Rumah ini adalah hadiah pernikahan Reno untuk Nabila, dan ia memberikannya begitu saja pada Nabila. Tak terjadi perselisihan masalah harta yang mereka miliki ketika sidang cerai itu di mulai, mereka juga sudah memiliki perjanjian pra nikah, yang sudah di buat sejak awal pernikahan mereka. Rumah ini berdiri atas nama Nabila, dan Reno yang mengalah pada Nabila lalu memberikannya pada Nabila.

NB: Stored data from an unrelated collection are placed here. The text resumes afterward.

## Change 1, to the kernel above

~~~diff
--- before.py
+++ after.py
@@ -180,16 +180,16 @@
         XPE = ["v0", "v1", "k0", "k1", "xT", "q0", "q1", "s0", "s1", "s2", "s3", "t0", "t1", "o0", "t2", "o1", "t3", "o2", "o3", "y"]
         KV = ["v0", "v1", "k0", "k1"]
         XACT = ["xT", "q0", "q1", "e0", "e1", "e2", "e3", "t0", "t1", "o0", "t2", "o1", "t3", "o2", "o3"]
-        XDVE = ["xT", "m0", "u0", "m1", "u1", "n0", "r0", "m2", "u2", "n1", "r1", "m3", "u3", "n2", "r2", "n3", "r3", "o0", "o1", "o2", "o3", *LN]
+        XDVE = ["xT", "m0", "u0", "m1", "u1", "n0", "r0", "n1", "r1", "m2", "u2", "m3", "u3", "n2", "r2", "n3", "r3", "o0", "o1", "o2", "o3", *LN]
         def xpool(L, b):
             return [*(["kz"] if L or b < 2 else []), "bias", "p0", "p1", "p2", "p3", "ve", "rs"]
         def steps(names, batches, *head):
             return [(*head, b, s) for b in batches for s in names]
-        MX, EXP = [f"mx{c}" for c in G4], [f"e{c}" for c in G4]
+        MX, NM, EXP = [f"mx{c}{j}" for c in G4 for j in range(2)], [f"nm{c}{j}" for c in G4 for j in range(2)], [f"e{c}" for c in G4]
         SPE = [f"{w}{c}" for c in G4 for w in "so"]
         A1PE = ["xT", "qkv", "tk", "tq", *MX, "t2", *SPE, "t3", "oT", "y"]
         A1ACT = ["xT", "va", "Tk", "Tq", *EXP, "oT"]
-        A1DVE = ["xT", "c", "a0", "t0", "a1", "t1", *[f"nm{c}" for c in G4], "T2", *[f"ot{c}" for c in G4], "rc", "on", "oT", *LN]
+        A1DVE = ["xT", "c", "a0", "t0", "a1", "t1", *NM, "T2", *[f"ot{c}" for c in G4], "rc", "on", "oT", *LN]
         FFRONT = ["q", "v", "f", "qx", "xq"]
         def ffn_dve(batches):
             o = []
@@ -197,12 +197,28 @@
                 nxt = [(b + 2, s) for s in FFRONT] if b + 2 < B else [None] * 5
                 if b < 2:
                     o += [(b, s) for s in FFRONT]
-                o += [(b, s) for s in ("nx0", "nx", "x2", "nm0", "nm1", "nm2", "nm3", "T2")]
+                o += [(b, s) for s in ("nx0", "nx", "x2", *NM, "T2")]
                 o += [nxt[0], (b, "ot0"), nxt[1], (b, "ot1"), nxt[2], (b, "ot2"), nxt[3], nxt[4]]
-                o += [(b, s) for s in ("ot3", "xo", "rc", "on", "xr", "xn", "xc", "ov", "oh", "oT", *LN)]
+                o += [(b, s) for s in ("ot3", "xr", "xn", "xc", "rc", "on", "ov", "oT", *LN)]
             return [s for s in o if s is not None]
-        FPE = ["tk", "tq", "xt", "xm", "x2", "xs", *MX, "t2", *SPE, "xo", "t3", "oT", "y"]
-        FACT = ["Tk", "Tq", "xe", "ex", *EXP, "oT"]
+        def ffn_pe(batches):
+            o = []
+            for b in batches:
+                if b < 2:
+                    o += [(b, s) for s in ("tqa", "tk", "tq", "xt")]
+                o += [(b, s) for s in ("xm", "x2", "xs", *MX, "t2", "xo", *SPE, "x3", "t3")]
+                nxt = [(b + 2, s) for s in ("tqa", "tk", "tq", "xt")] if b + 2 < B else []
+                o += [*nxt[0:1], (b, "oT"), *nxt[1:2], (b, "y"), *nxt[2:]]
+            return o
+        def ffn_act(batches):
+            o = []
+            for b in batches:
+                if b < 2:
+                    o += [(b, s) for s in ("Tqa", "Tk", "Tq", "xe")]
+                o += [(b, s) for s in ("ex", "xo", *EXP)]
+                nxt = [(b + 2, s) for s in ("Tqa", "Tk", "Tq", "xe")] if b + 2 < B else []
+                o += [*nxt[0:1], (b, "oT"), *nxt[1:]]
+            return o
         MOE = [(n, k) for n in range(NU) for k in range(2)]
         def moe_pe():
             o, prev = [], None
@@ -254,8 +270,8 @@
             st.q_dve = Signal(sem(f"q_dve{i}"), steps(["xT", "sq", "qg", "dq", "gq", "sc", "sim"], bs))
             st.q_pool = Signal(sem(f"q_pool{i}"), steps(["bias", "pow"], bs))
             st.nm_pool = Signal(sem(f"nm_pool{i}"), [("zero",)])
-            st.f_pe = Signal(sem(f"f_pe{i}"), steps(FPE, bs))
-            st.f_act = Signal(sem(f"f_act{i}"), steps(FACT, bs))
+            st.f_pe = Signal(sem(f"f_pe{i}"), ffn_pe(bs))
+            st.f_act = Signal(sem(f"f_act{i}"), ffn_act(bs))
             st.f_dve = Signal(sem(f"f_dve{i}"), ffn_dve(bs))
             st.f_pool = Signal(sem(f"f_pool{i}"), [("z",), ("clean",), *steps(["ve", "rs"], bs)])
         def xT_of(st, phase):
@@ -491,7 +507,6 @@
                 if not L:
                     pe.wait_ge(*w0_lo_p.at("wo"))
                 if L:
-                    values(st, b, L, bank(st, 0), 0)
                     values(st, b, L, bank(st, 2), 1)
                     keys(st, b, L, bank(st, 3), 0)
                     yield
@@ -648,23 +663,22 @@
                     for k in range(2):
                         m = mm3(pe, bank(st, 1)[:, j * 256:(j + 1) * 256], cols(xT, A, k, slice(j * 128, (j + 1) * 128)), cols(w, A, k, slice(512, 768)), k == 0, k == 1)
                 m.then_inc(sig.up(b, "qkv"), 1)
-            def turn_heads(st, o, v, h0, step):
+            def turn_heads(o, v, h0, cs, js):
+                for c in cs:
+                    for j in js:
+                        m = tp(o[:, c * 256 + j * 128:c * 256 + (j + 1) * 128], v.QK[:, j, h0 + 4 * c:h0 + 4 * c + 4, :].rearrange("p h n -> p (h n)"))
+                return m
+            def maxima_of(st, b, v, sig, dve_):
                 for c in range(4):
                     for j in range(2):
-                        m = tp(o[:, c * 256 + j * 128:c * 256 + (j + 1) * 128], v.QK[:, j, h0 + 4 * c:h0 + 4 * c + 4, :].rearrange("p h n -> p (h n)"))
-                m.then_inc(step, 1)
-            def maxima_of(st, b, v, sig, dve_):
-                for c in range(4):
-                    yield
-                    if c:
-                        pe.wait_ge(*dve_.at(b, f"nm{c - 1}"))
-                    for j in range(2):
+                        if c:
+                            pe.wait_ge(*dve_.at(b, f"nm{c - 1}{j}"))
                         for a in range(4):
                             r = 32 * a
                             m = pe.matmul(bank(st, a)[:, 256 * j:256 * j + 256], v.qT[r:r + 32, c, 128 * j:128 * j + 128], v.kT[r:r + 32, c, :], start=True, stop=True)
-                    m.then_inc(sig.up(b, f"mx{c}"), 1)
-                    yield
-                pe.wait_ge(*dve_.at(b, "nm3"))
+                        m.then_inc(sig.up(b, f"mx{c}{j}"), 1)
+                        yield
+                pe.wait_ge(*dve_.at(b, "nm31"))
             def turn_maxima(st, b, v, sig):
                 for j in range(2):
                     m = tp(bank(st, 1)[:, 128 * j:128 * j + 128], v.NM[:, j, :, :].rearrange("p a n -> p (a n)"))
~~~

Ingatkan Nabila nanti untuk mencari apartemen untuknya, ia tak ingin lebih lama berada di rumah ini. Mungkin ia akan menjualnya saja nanti, ia juga tak ingin lebih lama berada di sini. Kenangan yang tinggal di sini semuanya sangat indah, tapi sudah ternodai dengan kenangan buruk tentang pengkhianatan. Nabila tak bisa mengenang kenangan indah itu lagi karena kesalahan itu.